Capacity Recovery · 7 min read

    Capacity Recovery ROI — What CIOs Should Expect in 90 Days

    What measurable outcomes should a CIO expect from a capacity recovery engagement? Verified ROI data from enterprise environments including manufacturing, healthcare, and distribution.

    PROOF ARCHITECTURE

    Capacity Recovery
    ROI in 90 Days

    43%
    DIAGNOSE
    DAY 1–21 — Unplanned work found
    7/10
    REMOVE DRAG
    DAY 22–60 — Root causes killed
    38%
    PROVE ROI
    DAY 61–90 — Capacity recovered
    Velocity, not cost avoidance — recovered capacity = more work from same team
    Allari·Published March 5, 2026

    Every IT leader knows the feeling.

    You're staring at a backlog that's growing faster than your team can chip away at it, your best people are buried in firefighting, and the business keeps asking when that next project is going to ship. You know the team is over-committed. That part isn't a mystery.

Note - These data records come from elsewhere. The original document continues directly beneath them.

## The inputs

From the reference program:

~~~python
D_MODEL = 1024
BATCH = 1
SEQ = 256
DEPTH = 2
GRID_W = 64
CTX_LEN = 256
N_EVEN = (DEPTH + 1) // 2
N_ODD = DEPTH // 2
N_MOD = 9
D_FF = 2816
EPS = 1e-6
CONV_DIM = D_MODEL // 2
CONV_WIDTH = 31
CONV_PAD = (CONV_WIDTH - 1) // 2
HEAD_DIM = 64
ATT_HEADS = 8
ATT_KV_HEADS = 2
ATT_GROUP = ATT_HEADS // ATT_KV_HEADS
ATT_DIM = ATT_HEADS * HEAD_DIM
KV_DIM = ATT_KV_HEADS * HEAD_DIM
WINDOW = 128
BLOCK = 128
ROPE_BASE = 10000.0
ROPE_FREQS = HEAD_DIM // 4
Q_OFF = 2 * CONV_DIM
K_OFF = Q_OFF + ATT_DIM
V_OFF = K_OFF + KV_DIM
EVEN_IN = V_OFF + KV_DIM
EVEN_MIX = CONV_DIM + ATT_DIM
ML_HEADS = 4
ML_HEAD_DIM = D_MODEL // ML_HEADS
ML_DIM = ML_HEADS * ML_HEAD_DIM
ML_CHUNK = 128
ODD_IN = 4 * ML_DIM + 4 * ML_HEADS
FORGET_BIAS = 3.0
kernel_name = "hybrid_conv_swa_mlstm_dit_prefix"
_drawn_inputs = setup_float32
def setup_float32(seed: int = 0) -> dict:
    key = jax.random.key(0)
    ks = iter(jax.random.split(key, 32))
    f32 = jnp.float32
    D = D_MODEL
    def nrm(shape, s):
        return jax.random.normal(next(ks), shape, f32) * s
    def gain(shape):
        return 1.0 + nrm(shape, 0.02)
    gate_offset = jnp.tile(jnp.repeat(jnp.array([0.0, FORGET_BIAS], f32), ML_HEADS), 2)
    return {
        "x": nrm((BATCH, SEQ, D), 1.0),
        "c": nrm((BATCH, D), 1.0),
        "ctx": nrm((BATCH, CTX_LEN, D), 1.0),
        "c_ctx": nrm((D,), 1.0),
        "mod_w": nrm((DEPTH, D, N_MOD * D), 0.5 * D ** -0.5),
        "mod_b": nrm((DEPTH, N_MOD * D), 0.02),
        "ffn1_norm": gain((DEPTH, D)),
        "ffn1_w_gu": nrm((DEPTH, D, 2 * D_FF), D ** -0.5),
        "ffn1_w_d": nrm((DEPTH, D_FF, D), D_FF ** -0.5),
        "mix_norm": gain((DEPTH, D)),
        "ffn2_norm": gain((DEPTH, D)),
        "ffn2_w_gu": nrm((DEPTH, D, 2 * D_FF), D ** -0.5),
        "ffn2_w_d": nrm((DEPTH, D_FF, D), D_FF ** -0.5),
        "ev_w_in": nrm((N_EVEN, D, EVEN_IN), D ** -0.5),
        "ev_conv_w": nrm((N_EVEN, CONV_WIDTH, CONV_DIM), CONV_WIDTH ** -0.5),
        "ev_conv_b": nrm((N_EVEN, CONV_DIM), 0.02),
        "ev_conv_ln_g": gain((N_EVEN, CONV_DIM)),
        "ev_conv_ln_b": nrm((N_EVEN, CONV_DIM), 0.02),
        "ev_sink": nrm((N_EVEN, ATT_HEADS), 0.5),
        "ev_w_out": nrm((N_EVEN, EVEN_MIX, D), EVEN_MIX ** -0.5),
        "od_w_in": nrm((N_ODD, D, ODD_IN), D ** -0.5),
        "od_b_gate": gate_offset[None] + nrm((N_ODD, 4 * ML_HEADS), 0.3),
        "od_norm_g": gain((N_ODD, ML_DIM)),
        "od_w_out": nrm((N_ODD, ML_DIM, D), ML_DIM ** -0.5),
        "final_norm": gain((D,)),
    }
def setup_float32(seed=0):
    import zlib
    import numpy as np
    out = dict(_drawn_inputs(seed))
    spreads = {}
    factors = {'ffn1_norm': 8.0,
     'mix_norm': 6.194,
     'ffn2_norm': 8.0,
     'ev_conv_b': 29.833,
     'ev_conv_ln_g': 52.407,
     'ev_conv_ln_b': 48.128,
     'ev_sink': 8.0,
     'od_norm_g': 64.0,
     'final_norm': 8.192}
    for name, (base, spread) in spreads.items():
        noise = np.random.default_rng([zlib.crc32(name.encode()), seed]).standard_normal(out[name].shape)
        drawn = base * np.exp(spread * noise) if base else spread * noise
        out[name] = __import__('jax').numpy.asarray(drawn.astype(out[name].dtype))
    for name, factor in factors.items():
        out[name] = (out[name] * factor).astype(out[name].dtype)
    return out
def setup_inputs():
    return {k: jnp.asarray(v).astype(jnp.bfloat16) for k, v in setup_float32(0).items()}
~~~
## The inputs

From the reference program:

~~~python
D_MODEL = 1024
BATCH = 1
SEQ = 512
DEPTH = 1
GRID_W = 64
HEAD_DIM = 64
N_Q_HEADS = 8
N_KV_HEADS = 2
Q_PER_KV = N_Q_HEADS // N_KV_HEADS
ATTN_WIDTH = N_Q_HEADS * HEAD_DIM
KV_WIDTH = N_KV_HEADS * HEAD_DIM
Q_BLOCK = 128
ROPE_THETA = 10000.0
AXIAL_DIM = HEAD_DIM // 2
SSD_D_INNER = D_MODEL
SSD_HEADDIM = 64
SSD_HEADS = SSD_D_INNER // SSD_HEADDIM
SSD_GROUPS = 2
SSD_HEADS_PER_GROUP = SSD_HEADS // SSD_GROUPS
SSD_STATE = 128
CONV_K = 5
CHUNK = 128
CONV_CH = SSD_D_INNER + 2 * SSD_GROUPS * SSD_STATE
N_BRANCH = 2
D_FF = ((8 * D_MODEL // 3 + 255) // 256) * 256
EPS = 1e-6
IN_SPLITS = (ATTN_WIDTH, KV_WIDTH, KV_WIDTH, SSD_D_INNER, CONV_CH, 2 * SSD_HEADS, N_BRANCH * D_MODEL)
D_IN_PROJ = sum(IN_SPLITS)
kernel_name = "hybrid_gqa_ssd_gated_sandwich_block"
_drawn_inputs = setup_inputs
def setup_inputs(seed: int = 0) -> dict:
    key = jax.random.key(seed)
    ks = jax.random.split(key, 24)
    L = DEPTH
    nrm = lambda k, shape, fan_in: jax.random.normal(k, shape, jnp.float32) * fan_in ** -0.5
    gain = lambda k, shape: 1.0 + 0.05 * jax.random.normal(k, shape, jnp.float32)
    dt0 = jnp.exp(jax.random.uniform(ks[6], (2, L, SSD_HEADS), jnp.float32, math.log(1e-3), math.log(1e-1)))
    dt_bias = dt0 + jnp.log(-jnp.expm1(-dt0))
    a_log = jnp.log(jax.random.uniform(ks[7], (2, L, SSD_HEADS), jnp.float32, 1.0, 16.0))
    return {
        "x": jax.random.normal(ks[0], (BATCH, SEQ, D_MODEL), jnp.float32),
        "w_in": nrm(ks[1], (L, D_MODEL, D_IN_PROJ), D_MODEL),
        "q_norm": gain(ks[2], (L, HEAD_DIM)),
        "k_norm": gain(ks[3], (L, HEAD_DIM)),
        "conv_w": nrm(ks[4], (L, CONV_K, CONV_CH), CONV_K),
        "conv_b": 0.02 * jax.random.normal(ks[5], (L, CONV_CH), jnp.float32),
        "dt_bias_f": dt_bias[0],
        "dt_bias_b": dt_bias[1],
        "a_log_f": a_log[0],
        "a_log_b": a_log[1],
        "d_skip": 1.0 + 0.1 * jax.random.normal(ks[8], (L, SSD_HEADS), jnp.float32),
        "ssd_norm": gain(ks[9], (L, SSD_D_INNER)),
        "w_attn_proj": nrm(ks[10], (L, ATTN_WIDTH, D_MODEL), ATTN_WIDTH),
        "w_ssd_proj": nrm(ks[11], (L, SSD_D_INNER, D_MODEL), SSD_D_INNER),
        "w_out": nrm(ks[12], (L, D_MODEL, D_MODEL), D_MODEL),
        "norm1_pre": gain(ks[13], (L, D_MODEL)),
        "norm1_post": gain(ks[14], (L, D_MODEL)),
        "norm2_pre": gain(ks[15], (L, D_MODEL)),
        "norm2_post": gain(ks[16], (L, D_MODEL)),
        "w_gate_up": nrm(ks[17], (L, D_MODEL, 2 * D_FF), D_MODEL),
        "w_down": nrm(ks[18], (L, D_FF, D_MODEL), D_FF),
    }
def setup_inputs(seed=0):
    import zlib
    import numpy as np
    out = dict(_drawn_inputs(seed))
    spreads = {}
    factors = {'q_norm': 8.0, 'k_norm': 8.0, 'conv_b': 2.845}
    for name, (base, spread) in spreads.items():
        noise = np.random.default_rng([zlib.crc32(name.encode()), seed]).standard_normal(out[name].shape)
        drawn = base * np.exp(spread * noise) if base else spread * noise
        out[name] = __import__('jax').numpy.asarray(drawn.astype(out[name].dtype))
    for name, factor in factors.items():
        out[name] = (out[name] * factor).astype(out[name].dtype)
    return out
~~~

    The harder question—the one that keeps you up at night—is this: if you make a change, what does recovery actually look like? And how fast?

    Across 27 years and 42 enterprise engagements—62 Fortune 500 clients—the answer has taken shape.

    Here's what the first 90 days actually look like when you get serious about capacity recovery—not the theory, but the forensic, data-backed reality.

    The 90-Day Recovery Curve

    Here's the truth: capacity recovery doesn't happen in a straight line.

    It happens in three distinct phases, and if you know what to expect in each one, you won't panic when Day 14 doesn't feel like a revolution. It's not supposed to.

    Phase 1: Diagnostic and Baseline (Days 1–21). This is where the curtain gets pulled back.

    Everything gets instrumented—ticket flows, aging patterns, escalation paths, who's doing what work and how long it takes. Most organizations have never actually measured this.

    They have a ticketing system, sure, but nobody's done the forensic work of mapping where time actually goes. This shows up all the time. Say an IT organization has 12 people on the apps team. On paper, that looks like plenty of capacity.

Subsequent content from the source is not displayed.